3. The Trigger Flow: Reserve, Pause, Spill, Resume

The entire Spill to Disk process follows a pause → persist → resume cycle.

Overview

pic2.png

Overall trigger flow: reserve, pause, spill, resume

Reserve Memory: Three-Level Validation

Before each execution round, PipelineTask estimates how much memory the operator will need for the next step, then calls try_reserve() to reserve that amount. This isn't a real malloc, it's a pre-check to determine whether execution should continue before entering operator logic.

try_reserve() validates three constraints simultaneously:

pic3.png

Three-level reserve validation

Key design note: When enable_reserve_memory is on, QueryContext will disable the query tracker's immediate hard check. Apache Doris prefers that queries enter a "pausable and spillable" path rather than failing immediately when a limit is hit.

Proactive Spill Trigger

Beyond the passive trigger (reserve failure), PipelineTask also checks proactively whether spill should be initiated early. Spill triggers when all three conditions are met simultaneously:

ConditionDescription
reserve_size × parallelism > query_limit / 5The estimated reserve for this round is large relative to the query limit (exceeds 20% across concurrency dimensions)
System under high memory pressureQuery memory usage ≥ 90%, or Workload Group touches low/high watermark
revocable_mem × parallelism ≥ query_limit × 20%Current revocable memory in the pipeline is large enough to be worth spilling

The goal of the proactive spill trigger is to avoid waiting until memory allocation fails. It proactively converts revocable memory to disk state when it detects memory under high pressure.

Paused Query State

When a reserve fails or proactive revoking triggers, the query enters a Paused state:

  • Records the pause reason (QUERY_MEMORY_EXCEEDED / WG_MEMORY_EXCEEDED / PROCESS_MEMORY_EXCEEDED)
  • Enables low memory mode
  • Blocks on memory_sufficient_dependency

The query stops executing and waits for WorkloadGroupMgr to handle it.

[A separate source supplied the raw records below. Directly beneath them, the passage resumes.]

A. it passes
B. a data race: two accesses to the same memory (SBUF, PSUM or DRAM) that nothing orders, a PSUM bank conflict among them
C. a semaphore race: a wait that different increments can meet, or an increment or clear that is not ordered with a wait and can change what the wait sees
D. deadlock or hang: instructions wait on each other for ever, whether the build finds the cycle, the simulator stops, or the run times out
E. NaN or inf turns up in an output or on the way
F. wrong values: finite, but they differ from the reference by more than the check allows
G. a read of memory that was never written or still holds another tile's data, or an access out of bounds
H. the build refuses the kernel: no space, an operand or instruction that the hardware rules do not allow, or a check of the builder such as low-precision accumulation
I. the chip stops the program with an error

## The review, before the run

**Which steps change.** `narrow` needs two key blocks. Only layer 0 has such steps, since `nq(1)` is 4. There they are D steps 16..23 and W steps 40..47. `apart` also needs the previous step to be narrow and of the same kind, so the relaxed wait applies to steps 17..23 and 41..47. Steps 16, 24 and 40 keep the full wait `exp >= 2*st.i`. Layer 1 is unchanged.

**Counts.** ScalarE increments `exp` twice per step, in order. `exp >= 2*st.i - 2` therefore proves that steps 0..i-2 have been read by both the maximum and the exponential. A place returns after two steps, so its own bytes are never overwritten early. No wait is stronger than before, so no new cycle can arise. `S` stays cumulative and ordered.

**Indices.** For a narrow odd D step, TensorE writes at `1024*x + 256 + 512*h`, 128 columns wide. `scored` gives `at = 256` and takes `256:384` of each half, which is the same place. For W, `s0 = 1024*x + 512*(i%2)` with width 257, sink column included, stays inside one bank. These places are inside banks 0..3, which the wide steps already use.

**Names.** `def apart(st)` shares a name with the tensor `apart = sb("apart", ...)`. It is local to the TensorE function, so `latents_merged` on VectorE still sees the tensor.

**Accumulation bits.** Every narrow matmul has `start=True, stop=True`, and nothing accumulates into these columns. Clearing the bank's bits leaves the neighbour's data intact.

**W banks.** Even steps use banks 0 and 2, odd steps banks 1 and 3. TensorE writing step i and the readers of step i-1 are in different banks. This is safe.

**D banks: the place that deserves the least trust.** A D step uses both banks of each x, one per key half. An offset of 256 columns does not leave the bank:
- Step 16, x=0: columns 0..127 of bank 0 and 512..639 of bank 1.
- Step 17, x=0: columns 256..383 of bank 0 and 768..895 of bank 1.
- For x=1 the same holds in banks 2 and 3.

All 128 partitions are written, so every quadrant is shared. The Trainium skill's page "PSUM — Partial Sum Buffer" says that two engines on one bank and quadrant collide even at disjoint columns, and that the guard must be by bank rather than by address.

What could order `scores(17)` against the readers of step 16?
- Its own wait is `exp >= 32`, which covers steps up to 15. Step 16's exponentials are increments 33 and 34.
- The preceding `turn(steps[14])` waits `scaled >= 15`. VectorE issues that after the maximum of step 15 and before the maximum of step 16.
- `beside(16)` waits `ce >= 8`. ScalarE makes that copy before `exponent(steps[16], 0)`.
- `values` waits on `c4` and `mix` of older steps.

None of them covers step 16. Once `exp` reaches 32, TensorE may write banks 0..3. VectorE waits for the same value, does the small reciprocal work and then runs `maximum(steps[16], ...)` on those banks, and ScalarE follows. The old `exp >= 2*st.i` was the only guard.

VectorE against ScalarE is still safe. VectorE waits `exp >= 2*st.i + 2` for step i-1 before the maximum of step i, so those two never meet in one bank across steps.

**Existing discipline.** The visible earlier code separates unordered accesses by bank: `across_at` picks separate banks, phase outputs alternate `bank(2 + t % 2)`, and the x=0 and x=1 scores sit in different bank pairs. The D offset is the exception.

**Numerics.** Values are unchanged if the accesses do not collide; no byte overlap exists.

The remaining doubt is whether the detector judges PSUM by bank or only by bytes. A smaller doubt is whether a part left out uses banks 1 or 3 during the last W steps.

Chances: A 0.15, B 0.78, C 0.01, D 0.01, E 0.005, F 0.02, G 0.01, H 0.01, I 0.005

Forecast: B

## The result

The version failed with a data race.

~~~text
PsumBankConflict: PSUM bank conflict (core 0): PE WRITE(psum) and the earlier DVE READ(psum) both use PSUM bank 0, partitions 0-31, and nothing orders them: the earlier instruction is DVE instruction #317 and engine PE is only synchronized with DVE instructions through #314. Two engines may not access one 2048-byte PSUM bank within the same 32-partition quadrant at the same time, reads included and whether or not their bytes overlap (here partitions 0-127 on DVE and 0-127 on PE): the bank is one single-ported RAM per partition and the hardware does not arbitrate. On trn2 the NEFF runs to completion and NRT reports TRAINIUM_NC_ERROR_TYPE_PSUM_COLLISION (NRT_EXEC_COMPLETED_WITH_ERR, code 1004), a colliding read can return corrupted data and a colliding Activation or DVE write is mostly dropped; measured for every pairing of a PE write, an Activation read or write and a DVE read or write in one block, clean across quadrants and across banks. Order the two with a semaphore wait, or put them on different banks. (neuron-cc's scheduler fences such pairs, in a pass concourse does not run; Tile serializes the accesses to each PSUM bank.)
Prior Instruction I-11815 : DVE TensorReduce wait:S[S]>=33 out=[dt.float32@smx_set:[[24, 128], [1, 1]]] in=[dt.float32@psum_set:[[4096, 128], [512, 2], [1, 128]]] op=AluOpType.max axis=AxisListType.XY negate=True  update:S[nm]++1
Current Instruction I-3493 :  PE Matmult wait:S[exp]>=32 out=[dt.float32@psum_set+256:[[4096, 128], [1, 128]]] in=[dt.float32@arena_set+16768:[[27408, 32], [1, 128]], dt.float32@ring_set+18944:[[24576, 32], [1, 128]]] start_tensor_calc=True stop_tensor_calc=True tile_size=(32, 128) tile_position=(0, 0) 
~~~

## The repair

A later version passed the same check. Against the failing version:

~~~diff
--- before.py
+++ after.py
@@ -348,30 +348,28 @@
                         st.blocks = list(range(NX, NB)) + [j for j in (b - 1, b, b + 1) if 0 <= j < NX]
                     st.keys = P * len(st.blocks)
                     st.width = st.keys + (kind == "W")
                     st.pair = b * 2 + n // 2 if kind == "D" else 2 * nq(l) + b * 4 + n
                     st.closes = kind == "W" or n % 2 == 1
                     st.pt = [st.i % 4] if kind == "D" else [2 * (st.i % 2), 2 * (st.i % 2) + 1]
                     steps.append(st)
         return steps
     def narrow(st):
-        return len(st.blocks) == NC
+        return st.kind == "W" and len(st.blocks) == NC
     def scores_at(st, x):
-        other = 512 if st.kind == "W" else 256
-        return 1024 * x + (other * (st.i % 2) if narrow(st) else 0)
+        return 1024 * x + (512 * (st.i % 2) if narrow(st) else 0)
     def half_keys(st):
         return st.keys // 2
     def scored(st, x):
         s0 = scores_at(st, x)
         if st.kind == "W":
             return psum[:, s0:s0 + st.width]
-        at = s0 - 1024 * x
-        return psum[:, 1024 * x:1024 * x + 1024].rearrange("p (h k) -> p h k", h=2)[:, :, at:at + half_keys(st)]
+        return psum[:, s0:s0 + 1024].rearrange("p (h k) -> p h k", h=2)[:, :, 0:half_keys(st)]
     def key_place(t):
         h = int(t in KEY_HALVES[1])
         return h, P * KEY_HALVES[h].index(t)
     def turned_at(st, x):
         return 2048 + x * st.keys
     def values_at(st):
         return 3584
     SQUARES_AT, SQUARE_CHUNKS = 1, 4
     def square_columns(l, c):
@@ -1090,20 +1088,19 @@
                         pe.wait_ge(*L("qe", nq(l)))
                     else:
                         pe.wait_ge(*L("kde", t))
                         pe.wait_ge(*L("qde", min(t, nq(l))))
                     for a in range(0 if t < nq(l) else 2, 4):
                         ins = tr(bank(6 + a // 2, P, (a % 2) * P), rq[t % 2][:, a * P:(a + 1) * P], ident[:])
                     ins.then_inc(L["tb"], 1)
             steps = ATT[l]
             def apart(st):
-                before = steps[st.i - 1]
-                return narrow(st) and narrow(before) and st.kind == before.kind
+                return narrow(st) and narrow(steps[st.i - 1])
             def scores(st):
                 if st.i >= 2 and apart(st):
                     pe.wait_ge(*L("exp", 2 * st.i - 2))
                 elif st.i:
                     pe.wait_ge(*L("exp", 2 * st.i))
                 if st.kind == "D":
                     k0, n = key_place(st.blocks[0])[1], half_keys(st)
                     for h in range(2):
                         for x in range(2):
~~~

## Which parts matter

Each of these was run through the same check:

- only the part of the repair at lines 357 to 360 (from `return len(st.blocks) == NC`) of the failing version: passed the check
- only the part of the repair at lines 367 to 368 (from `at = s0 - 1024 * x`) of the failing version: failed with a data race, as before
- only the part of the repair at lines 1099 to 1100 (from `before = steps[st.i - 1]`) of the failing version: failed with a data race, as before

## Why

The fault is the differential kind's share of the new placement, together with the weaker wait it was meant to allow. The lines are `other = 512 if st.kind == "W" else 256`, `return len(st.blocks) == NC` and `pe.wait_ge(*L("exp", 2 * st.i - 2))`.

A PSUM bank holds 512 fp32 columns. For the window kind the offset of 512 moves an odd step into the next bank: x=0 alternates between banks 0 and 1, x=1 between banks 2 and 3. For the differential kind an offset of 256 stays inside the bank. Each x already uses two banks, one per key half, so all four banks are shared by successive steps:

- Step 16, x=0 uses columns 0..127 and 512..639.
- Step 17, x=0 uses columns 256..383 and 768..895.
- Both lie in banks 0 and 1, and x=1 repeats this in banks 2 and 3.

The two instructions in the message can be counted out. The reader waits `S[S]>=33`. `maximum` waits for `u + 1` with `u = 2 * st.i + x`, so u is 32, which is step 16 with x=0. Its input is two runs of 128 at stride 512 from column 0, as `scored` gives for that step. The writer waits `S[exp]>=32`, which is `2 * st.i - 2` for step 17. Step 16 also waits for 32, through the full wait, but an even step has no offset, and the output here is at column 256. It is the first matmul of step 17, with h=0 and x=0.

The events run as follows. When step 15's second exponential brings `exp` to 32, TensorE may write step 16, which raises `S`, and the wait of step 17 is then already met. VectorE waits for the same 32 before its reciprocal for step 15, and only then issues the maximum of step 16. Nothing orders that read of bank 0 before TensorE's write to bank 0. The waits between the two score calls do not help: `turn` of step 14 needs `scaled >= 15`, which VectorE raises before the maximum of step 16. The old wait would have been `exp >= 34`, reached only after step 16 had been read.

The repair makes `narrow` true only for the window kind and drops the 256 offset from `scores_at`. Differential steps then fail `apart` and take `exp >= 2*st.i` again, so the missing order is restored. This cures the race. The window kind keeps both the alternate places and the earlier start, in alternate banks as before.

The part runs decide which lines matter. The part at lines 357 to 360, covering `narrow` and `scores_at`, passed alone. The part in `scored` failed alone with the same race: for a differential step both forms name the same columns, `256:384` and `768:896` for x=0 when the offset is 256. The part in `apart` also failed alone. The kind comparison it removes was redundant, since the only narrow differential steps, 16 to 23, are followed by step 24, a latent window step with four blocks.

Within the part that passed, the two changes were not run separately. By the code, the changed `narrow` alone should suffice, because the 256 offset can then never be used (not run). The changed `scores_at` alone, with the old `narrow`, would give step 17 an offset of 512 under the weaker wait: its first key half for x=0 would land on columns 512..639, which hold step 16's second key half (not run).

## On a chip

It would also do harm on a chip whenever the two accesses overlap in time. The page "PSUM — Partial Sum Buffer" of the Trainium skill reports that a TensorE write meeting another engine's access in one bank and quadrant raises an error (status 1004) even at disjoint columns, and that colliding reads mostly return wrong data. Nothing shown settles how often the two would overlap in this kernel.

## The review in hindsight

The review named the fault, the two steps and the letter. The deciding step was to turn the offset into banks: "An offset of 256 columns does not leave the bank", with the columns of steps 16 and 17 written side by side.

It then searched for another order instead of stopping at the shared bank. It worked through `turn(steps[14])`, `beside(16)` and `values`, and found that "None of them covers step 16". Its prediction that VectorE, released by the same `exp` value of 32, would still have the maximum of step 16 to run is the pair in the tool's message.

WorkloadGroupMgr Decision Logic

WorkloadGroupMgr follows different branches depending on the pause reason.

pic4.png

WorkloadGroupMgr decision flow

Two key constraints to keep in mind:

  • Only Paused Queries are eligible for spill triggering by WorkloadGroupMgr.
  • QueryTaskController requires that there are no running tasks in a fragment before starting revocation. Apache Doris doesn't allow uncoordinated memory reclamation of a query's state while it's actively executing.

QueryTaskController: Selecting Spill Targets

QueryTaskController::revoke_memory() executes the following logic:

  1. Collect all revocable tasks across all fragments
  2. Sort by revocable size in descending order
  3. Select a batch of tasks: target recovery amount = current actual memory consumption × 20% (uses actual consumption, not the limit. For example, if the limit is 1.6 GB but only 1 GB is in use, the target recovery amound is 200 MB, not 300 MB)
  4. Create a SpillContext for the selected tasks (with a completion callback)
  5. Call each task's revoke_memory(), conditional on revocable_mem_size >= MIN_SPILL_WRITE_BATCH_MEM (512 KB)
  6. When all tasks complete, the SpillContext callback fires → memory_sufficient = true → query resumes scheduling

4. Shared Infrastructure

Although each operator implements spill differently, they share a common infrastructure layer.

SpillFileManager

Role: Global management of spill storage directories and disk resources.

                     SpillFileManager

          ┌───────────────┼───────────────┐
          │               │               │
    ┌─────▼─────┐  ┌─────▼─────┐  ┌─────▼─────┐
    │ SpillData │  │ SpillData │  │ SpillData │
    │ Dir (SSD) │  │ Dir (SSD) │  │ Dir (HDD) │
    └───────────┘  └───────────┘  └───────────┘

Key behaviors:

  • Disk selection: Prefers SSD. Selects among available disks in ascending order of usage rate.
  • Background GC: Periodically scans and cleans expired spill directories.
  • Capacity management: Checks remaining disk space via reach_capacity_limit().
  • Read/write metrics: Maintains global counters for spill read and write byte totals.

SpillFile, SpillFileWriter, and SpillFileReader

SpillFile is a logical file abstraction that can automatically split into multiple parts under the hood:

pic5.png

SpillFile internals

This design lets upper-level operators focus on "write block / read block" without managing file splitting or metadata.

Fault tolerance: SpillFile's destructor automatically calls gc() to delete the spill directory and release the disk quota. Even if the writer doesn't close normally, byte counts continue to be tracked, ensuring GC has accurate disk usage statistics.

SpillRepartitioner

SpillRepartitioner is the core building block for multi-level spill in Apache Doris, primarily used by Hash Join and Aggregation:

pic6.png

SpillRepartitioner

Key characteristics:

  • Two modes: Join mode (uses PartitionerBase for hashing) and Aggregation mode (uses key column index for CRC32 hashing).
  • Incremental processing: Processes approximately 32 MB at a time, then yields CPU back to the scheduler to avoid long blocking.
  • Persistent Reader: Maintains read position across yields, avoiding redundant re-reads.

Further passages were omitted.